Stored data entries
○ ○ ○ ○

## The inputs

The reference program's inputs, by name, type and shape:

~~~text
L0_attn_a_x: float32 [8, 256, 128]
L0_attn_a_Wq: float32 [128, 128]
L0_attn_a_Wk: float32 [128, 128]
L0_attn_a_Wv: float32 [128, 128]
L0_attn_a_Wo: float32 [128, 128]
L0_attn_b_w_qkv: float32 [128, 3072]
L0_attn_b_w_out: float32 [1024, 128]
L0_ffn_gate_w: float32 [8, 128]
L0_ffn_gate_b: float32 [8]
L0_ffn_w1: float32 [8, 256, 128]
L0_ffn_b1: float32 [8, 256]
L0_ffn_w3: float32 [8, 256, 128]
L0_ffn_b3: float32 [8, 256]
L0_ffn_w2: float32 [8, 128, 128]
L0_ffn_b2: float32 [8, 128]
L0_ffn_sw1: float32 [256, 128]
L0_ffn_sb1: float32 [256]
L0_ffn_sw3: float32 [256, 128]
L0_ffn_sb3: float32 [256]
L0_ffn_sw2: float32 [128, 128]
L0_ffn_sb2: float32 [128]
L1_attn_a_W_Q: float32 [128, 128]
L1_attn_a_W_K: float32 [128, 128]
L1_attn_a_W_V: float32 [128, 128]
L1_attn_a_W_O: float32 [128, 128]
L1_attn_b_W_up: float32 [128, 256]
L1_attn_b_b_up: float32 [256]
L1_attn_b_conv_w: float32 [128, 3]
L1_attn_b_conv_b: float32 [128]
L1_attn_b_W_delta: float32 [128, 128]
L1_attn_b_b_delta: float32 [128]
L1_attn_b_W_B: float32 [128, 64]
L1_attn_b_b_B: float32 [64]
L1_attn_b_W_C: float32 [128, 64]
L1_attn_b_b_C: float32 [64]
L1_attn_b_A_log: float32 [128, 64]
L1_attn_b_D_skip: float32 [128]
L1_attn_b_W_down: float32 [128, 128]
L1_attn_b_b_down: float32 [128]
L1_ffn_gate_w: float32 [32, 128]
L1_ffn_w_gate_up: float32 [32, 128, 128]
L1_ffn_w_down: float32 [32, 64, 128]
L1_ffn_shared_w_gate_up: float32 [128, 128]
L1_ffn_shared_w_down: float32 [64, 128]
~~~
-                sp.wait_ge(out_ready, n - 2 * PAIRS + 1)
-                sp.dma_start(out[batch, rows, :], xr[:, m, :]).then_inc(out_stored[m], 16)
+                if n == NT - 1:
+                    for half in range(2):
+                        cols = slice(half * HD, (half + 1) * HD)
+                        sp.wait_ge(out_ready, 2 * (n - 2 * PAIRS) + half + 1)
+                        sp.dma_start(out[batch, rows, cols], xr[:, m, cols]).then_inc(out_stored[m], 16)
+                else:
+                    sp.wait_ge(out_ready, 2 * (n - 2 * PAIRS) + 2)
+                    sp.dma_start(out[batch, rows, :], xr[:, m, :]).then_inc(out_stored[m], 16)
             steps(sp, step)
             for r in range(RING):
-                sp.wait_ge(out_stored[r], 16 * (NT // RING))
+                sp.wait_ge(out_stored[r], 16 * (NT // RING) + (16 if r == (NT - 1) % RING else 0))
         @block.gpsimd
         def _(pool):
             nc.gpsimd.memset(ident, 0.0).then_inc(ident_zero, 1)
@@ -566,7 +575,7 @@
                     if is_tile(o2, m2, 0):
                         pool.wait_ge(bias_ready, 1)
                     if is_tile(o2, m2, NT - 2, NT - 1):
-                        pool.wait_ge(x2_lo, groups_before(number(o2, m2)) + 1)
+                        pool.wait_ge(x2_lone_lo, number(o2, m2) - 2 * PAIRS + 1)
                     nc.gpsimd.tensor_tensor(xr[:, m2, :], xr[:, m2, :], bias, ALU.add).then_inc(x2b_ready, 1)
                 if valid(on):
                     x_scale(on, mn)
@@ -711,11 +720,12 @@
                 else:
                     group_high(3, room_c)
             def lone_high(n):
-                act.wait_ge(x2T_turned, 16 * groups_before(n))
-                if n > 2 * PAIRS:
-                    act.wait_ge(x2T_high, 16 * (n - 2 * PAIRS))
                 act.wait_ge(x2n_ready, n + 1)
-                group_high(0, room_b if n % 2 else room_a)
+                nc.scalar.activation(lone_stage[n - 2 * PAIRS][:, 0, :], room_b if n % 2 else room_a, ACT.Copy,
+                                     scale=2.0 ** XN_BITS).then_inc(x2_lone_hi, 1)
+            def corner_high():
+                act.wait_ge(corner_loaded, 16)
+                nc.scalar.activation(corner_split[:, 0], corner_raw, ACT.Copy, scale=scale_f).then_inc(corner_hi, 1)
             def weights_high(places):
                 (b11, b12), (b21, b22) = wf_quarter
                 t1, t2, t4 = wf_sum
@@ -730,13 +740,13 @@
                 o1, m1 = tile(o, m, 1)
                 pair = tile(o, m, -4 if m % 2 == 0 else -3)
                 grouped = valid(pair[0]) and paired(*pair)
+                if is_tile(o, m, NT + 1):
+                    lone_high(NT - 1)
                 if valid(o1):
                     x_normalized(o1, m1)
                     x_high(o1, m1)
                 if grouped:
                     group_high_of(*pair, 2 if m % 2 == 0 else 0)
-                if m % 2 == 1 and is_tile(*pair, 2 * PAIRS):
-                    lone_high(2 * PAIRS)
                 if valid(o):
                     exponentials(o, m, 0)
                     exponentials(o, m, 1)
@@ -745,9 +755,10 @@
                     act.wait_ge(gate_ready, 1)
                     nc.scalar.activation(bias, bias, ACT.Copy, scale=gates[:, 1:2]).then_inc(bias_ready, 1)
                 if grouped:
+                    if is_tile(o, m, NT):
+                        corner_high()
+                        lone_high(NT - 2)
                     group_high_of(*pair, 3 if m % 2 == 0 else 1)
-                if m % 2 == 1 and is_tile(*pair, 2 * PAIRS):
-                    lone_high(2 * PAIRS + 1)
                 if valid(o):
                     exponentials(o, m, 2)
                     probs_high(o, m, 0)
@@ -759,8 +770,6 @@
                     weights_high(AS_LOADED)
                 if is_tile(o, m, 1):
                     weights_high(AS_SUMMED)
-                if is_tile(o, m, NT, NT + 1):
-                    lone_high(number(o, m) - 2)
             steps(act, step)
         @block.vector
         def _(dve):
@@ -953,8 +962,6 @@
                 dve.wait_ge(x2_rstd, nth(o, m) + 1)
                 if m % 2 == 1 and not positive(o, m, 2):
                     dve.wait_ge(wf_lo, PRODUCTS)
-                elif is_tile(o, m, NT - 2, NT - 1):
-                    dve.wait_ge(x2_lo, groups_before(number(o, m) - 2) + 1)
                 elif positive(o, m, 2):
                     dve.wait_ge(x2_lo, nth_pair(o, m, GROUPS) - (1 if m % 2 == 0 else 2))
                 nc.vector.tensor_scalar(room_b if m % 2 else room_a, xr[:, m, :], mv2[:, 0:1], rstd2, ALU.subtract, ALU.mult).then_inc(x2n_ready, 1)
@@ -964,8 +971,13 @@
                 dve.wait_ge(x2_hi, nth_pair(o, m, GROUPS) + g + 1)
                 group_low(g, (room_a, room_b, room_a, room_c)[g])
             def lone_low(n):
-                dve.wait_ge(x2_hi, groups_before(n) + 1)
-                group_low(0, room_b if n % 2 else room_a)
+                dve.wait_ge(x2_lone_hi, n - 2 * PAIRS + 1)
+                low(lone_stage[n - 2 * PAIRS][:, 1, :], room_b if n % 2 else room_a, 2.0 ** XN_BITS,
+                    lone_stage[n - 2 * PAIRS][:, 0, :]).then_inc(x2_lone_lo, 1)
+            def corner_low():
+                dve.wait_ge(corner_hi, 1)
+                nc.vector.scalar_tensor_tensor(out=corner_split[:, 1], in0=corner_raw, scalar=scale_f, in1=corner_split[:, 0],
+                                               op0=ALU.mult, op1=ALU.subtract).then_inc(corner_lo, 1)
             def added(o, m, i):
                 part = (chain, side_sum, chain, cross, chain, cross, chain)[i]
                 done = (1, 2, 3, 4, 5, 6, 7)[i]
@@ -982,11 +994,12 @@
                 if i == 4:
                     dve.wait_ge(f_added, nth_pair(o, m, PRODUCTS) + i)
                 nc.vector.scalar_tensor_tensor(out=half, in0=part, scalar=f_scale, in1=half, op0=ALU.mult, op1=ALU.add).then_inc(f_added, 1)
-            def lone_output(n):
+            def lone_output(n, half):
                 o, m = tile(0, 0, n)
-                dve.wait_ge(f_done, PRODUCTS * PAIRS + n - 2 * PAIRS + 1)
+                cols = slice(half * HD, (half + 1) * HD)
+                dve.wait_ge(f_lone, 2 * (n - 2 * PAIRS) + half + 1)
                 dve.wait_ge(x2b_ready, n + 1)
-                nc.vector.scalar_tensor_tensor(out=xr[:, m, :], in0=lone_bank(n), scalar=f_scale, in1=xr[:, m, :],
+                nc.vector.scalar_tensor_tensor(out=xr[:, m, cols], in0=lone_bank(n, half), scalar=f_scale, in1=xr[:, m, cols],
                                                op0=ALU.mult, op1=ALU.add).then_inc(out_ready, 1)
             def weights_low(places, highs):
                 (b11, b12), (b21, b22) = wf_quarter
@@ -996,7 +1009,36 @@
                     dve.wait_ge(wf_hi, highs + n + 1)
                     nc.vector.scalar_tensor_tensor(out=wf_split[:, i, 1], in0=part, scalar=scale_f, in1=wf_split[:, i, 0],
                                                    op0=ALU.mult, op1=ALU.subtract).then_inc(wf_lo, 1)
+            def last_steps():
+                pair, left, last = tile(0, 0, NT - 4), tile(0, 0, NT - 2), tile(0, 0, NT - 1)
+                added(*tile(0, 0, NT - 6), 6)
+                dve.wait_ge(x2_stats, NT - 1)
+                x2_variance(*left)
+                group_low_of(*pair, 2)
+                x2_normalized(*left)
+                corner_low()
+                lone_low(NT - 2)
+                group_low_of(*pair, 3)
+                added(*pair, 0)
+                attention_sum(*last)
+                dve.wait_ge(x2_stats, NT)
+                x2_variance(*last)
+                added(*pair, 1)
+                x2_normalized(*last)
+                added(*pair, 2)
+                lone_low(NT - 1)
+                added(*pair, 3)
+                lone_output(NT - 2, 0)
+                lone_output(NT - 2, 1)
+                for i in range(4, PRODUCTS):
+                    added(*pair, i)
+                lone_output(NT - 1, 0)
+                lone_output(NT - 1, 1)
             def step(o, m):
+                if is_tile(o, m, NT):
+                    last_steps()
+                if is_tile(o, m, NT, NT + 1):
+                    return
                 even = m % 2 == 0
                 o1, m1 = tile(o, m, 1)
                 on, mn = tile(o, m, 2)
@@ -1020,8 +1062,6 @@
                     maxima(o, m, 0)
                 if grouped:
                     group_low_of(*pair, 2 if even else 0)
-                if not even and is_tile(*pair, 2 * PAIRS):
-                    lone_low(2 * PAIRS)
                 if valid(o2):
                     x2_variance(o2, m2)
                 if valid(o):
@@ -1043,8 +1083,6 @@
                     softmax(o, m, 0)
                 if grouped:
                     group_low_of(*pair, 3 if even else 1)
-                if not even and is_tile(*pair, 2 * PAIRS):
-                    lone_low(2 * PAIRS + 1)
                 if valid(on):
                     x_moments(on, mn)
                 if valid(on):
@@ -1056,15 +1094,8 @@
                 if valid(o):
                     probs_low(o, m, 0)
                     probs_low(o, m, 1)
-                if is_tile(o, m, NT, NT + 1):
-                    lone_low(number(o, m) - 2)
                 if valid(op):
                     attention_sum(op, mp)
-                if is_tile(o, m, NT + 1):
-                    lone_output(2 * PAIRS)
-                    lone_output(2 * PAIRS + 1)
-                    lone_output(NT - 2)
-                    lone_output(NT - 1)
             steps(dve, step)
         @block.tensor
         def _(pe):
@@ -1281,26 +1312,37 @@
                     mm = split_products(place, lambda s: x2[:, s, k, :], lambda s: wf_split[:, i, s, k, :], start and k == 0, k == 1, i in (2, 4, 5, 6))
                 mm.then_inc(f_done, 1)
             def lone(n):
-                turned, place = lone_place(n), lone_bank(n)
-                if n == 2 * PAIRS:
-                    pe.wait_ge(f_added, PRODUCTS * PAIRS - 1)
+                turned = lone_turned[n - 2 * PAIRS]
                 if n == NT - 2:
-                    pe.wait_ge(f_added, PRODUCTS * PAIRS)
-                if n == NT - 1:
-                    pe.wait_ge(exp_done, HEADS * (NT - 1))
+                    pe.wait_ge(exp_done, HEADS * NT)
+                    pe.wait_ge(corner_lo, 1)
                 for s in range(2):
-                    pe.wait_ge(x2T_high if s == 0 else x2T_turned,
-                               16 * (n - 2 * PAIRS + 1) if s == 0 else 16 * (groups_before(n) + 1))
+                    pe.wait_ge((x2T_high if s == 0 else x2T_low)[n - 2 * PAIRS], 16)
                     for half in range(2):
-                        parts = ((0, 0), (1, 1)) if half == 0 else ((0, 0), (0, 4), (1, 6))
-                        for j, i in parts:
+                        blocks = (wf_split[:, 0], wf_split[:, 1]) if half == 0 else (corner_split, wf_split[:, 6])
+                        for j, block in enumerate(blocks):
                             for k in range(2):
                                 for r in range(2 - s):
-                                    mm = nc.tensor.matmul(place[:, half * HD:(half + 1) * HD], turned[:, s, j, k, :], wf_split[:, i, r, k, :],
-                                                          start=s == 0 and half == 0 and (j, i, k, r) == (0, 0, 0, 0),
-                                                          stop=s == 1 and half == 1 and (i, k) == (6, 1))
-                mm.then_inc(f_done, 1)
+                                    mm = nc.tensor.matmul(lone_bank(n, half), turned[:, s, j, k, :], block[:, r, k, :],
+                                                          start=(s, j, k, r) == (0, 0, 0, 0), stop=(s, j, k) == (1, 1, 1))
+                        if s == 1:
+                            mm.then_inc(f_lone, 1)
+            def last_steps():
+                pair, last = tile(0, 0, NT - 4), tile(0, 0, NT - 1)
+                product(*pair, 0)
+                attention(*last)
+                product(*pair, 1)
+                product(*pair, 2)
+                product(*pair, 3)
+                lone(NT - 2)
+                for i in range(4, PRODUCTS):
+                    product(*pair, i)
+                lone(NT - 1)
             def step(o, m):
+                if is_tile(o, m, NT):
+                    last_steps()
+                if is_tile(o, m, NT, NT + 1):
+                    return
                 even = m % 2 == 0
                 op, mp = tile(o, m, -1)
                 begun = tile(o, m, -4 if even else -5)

○ ○ ○ ○

### How to complete this task
Search the records for the string "cols" and return every line in which it occurs.

### Answer for the task
+                        cols = slice(half * HD, (half + 1) * HD)
+                        sp.dma_start(out[batch, rows, cols], xr[:, m, cols]).then_inc(out_stored[m], 16)
+                cols = slice(half * HD, (half + 1) * HD)
+                nc.vector.scalar_tensor_tensor(out=xr[:, m, cols], in0=lone_bank(n, half), scalar=f_scale, in1=xr[:, m, cols],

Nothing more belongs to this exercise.